Goal of the exercise:
The following data has a line with "L0_attn_a_wk: float32 [128, 128]" and a line with "dve.wait_ge(hi_kept, T + 1)". Write out exactly those lines and all the lines between them.

:: Input data ::

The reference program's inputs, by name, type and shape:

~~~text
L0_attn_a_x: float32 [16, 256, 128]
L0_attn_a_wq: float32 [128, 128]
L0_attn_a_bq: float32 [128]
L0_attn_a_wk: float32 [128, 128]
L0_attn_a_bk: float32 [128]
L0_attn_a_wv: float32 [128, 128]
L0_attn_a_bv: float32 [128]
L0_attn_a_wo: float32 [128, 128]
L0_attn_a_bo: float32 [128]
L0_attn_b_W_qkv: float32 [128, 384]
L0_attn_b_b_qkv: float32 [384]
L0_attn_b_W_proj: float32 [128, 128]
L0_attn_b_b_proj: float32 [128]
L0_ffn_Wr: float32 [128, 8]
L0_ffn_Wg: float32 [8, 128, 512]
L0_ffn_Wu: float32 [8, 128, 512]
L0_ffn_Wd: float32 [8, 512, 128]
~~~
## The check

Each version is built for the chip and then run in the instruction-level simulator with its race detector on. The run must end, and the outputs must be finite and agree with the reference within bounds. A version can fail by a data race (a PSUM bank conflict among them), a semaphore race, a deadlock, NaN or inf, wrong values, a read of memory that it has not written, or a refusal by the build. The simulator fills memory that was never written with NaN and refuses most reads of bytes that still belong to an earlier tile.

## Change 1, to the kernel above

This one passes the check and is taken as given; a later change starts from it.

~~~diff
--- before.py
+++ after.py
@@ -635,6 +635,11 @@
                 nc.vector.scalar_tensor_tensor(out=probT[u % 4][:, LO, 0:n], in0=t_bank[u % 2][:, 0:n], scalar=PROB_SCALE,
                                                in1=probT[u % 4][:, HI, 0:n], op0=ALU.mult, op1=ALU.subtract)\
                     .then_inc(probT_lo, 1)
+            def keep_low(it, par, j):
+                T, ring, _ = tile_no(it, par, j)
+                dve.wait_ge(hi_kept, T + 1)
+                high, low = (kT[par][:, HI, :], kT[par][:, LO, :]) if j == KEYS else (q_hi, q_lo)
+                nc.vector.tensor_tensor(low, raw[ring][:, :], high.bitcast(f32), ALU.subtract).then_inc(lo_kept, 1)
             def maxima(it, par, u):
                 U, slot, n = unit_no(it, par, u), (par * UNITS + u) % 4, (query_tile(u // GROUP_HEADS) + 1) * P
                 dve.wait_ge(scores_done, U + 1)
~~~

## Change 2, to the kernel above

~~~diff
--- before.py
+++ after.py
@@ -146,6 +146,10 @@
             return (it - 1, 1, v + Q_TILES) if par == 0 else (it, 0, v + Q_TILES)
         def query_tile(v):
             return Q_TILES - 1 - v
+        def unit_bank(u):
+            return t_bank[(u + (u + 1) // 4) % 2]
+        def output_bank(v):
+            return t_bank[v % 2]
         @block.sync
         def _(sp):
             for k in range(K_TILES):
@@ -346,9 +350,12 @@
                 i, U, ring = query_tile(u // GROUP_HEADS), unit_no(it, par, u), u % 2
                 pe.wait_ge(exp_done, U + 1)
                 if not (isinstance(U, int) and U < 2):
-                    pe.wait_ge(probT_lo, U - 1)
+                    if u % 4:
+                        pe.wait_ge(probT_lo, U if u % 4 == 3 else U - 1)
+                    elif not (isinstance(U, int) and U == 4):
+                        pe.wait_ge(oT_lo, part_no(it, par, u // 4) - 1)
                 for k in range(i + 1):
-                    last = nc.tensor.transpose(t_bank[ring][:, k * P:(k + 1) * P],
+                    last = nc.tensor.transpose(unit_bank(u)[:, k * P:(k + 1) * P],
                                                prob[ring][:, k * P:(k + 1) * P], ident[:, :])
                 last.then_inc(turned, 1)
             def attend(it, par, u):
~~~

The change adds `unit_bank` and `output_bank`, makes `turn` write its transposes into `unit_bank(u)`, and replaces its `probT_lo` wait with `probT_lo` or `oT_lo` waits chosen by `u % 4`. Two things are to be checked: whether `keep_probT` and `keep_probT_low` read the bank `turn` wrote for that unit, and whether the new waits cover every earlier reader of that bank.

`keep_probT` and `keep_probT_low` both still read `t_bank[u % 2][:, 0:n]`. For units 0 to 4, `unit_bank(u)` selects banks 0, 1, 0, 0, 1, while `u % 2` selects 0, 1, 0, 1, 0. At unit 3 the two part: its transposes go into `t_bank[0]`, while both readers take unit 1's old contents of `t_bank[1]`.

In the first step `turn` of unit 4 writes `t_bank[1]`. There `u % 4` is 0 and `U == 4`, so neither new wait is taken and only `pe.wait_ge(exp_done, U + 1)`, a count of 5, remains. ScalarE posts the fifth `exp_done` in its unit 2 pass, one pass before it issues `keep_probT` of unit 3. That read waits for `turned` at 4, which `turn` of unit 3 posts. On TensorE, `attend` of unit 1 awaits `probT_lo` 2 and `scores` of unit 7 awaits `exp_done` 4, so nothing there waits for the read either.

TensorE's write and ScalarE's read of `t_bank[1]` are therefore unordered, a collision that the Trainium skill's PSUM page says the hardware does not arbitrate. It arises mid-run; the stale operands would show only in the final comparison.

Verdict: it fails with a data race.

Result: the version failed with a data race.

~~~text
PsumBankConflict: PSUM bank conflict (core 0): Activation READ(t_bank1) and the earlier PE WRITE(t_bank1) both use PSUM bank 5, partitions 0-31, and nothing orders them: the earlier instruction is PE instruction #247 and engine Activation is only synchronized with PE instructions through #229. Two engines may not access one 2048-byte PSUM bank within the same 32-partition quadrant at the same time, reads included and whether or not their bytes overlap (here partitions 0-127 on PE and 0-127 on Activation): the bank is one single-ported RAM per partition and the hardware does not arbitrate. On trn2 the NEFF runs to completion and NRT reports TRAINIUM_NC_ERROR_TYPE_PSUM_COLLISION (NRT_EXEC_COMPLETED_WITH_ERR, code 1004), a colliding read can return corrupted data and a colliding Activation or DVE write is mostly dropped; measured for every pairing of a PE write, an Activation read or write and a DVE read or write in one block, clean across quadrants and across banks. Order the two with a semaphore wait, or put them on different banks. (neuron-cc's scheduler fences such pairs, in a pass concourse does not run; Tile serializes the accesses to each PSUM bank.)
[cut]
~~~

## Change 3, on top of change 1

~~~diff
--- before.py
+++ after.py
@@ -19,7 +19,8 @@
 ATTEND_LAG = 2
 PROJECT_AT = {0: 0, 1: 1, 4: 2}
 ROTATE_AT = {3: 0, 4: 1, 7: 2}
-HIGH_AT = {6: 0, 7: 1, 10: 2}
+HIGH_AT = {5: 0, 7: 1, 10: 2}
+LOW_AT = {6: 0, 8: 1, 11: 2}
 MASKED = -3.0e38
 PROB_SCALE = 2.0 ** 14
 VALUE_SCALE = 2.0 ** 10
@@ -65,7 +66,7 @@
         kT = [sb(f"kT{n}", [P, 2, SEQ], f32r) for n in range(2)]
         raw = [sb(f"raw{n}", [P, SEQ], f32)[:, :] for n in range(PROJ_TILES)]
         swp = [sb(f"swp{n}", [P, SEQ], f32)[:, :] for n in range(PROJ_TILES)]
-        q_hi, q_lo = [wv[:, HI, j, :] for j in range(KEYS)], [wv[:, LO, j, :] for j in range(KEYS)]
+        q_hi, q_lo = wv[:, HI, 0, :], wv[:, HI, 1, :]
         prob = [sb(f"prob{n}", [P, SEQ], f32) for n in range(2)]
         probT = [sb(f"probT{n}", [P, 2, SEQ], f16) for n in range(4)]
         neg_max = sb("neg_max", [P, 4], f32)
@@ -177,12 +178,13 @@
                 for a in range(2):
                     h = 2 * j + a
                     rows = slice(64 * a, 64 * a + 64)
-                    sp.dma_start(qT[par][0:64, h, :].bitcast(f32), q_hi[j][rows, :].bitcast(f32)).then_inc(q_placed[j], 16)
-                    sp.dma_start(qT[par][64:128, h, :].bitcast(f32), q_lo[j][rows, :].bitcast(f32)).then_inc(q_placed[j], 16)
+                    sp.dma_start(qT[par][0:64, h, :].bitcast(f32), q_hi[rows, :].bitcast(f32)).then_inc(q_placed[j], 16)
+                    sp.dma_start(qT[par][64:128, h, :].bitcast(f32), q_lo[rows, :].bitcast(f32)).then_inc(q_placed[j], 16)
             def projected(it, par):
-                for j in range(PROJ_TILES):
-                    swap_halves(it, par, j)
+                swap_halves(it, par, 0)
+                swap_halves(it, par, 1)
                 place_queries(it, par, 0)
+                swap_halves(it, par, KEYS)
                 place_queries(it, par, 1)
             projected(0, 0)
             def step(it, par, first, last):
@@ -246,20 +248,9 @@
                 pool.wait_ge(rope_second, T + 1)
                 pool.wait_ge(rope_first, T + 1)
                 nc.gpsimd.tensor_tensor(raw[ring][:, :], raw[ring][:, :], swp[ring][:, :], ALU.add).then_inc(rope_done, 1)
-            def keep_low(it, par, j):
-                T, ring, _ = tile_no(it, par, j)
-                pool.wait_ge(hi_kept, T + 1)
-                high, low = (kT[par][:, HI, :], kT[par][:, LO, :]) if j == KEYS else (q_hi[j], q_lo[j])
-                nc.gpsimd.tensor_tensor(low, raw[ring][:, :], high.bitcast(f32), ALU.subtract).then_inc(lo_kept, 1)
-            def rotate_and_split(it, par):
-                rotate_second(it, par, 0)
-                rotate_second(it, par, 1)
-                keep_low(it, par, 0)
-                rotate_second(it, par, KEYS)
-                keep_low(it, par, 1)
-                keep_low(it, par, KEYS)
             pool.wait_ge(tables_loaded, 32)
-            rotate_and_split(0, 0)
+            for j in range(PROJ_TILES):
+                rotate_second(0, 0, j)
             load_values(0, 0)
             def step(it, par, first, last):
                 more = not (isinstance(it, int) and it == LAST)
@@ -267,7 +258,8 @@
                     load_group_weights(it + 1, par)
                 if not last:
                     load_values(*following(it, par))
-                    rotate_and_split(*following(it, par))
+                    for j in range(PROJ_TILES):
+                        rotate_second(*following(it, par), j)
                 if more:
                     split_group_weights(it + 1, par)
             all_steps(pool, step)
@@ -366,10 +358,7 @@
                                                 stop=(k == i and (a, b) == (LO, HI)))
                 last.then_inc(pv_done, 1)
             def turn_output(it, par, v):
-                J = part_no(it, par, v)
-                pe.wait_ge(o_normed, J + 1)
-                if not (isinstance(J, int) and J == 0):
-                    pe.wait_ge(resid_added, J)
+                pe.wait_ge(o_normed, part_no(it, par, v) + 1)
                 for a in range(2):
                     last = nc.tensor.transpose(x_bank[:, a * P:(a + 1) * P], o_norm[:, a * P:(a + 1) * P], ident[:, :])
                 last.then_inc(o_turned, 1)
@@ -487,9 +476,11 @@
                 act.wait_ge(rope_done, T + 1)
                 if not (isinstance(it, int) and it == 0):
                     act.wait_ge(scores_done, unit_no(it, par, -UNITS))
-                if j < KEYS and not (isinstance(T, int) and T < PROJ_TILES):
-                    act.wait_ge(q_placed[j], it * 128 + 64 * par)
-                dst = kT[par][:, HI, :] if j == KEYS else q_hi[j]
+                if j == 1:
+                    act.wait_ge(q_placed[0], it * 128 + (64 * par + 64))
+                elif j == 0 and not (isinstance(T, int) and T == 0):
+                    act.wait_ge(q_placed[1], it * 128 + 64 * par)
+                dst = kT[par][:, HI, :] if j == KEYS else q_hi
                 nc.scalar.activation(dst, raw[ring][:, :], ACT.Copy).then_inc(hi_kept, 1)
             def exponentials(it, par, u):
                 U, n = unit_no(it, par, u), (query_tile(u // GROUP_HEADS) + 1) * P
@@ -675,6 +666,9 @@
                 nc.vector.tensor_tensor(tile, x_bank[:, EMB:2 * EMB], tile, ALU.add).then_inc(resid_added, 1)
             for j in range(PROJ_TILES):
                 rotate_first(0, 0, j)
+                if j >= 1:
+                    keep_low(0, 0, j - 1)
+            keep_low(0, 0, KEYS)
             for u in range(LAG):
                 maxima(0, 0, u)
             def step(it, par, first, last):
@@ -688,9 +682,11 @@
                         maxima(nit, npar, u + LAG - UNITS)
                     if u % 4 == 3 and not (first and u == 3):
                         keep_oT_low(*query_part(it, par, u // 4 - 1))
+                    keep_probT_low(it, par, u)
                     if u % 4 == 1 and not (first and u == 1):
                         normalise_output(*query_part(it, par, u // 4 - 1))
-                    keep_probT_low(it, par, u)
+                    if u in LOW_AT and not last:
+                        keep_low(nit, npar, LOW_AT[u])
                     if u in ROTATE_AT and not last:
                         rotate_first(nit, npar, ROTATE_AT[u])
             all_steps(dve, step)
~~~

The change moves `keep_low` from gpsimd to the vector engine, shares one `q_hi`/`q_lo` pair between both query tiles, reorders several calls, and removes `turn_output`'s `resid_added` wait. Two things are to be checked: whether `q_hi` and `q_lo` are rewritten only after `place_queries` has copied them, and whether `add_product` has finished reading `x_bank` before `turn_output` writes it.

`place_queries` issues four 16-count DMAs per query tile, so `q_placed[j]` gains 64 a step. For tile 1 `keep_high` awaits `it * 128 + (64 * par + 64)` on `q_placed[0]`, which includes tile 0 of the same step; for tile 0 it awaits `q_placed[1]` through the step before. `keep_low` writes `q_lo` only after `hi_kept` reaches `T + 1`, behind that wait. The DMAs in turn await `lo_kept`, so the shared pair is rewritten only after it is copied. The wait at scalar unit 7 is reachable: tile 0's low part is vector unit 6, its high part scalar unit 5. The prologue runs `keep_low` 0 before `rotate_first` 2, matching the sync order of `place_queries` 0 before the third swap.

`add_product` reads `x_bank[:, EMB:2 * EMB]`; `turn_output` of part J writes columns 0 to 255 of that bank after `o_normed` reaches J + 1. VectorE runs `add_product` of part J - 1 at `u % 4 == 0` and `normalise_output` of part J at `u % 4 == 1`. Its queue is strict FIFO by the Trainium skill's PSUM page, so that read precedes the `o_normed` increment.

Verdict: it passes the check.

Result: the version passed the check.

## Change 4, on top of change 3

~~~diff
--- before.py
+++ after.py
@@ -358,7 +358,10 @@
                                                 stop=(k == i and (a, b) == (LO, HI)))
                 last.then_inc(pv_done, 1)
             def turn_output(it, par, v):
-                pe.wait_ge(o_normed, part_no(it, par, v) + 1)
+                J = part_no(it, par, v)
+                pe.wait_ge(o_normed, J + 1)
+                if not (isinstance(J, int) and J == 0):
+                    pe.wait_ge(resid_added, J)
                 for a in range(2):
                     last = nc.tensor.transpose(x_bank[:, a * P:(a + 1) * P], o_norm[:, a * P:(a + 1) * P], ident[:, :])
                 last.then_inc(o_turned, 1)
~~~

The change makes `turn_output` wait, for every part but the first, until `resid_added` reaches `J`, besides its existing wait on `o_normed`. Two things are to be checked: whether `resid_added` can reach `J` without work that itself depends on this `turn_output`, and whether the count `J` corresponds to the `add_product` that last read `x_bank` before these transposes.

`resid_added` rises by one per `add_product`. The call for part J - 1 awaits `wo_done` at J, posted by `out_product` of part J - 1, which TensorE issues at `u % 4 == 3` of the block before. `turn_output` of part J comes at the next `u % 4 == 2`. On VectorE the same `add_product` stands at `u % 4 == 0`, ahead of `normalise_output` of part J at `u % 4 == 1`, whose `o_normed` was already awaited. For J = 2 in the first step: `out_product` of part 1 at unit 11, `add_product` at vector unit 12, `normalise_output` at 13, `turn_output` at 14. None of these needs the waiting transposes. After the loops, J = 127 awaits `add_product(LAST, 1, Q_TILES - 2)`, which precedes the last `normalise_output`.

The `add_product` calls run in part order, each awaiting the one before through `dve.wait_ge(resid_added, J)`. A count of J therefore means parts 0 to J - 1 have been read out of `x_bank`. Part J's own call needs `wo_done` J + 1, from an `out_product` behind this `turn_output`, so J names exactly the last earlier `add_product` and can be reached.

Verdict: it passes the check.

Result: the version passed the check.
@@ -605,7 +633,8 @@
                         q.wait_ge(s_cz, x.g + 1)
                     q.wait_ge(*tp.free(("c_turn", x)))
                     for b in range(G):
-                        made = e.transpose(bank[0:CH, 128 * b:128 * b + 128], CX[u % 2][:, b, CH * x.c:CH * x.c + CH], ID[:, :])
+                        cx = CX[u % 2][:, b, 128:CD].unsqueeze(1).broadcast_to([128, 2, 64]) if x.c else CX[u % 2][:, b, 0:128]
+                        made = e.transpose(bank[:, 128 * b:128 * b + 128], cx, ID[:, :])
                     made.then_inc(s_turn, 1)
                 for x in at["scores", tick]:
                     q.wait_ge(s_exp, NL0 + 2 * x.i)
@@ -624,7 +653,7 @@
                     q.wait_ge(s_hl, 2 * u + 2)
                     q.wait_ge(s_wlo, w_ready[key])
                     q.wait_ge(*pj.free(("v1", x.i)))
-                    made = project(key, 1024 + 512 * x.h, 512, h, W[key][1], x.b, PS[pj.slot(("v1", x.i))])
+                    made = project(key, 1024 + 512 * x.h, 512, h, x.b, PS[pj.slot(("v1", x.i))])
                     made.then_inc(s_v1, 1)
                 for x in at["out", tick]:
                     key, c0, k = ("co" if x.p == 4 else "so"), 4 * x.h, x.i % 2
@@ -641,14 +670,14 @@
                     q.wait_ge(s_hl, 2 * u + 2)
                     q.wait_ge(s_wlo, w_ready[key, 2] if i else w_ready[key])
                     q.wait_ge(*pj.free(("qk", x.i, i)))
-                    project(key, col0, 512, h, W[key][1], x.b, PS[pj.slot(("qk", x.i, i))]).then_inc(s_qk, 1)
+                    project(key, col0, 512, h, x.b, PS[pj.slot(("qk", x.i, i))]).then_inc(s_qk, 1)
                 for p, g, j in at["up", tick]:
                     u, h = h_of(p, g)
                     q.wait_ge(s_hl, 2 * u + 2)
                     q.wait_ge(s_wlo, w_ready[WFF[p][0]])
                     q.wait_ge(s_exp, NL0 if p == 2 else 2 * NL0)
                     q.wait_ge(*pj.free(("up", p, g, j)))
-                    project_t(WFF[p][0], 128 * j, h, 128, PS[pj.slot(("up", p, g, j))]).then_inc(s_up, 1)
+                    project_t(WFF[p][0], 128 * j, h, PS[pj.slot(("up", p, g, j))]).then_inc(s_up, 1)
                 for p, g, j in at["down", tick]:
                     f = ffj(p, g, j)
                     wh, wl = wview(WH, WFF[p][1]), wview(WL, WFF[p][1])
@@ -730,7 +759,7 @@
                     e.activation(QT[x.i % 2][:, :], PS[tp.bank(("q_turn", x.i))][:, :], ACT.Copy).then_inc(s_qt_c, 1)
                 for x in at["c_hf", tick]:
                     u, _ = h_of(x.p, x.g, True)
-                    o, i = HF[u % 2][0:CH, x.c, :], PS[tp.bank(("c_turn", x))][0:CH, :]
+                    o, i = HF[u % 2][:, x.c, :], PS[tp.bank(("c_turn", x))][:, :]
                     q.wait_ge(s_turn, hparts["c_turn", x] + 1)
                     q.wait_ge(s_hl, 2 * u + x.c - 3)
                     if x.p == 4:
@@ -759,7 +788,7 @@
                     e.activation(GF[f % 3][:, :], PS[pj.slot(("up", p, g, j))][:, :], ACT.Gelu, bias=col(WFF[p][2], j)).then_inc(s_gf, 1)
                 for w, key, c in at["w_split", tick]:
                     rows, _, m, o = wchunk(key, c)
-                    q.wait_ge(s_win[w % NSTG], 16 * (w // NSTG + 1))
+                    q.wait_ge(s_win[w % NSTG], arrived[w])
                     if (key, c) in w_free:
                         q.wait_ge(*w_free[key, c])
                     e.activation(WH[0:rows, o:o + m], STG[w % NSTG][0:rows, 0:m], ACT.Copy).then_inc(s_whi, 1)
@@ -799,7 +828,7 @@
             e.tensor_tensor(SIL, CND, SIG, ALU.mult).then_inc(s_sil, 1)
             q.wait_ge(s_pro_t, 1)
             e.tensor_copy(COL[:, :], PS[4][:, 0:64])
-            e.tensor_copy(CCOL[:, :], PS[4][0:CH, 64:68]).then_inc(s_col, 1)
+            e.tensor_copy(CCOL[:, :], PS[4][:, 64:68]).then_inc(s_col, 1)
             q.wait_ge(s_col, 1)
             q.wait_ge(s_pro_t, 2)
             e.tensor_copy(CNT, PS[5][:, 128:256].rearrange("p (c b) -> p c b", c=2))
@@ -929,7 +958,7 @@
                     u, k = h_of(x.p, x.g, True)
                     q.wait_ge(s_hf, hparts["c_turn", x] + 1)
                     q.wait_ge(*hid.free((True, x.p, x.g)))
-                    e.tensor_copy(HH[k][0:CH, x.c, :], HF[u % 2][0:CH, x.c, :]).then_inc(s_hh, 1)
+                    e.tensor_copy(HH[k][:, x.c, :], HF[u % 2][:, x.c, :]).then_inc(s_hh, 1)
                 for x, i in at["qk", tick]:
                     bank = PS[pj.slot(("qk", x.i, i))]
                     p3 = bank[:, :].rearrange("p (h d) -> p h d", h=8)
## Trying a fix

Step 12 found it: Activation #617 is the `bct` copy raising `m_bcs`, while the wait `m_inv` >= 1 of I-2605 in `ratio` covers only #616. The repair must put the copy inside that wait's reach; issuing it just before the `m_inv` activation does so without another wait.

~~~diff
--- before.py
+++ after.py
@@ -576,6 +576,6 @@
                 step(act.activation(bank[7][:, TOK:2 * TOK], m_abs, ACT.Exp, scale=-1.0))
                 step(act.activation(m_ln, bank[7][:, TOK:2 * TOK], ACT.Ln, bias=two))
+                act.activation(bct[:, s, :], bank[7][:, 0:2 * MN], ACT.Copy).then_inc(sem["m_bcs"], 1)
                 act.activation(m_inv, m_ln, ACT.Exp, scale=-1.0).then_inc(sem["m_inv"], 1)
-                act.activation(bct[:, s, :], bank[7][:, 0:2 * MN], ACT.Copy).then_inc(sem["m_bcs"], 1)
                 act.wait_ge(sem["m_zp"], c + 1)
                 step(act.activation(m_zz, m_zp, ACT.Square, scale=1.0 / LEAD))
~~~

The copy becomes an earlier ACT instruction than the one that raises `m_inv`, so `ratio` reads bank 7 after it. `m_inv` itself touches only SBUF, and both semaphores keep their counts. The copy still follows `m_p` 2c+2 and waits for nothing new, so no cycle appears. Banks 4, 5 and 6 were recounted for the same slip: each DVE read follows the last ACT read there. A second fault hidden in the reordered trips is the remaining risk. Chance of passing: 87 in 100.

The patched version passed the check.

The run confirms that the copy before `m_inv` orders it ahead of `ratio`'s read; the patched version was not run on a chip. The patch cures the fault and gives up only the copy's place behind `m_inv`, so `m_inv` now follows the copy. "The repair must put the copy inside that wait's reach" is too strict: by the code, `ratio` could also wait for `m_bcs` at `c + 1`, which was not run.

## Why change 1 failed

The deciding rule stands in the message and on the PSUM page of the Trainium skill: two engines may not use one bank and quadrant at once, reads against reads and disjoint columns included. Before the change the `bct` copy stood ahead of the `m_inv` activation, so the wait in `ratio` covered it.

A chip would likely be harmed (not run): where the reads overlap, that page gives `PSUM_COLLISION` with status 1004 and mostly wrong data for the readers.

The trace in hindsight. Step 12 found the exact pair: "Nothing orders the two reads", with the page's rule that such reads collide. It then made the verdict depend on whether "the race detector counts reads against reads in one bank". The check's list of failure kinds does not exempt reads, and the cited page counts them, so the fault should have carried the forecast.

:::

Output below:
L0_attn_a_wk: float32 [128, 128]
L0_attn_a_bk: float32 [128]
L0_attn_a_wv: float32 [128, 128]
L0_attn_a_bv: float32 [128]
L0_attn_a_wo: float32 [128, 128]
L0_attn_a_bo: float32 [128]
L0_attn_b_W_qkv: float32 [128, 384]
L0_attn_b_b_qkv: float32 [384]
L0_attn_b_W_proj: float32 [128, 128]
L0_attn_b_b_proj: float32 [128]
L0_ffn_Wr: float32 [128, 8]
L0_ffn_Wg: float32 [8, 128, 512]
L0_ffn_Wu: float32 [8, 128, 512]
L0_ffn_Wd: float32 [8, 512, 128]
~~~
## The check

Each version is built for the chip and then run in the instruction-level simulator with its race detector on. The run must end, and the outputs must be finite and agree with the reference within bounds. A version can fail by a data race (a PSUM bank conflict among them), a semaphore race, a deadlock, NaN or inf, wrong values, a read of memory that it has not written, or a refusal by the build. The simulator fills memory that was never written with NaN and refuses most reads of bytes that still belong to an earlier tile.

## Change 1, to the kernel above

This one passes the check and is taken as given; a later change starts from it.

~~~diff
--- before.py
+++ after.py
@@ -635,6 +635,11 @@
                 nc.vector.scalar_tensor_tensor(out=probT[u % 4][:, LO, 0:n], in0=t_bank[u % 2][:, 0:n], scalar=PROB_SCALE,
                                                in1=probT[u % 4][:, HI, 0:n], op0=ALU.mult, op1=ALU.subtract)\
                     .then_inc(probT_lo, 1)
+            def keep_low(it, par, j):
+                T, ring, _ = tile_no(it, par, j)
+                dve.wait_ge(hi_kept, T + 1)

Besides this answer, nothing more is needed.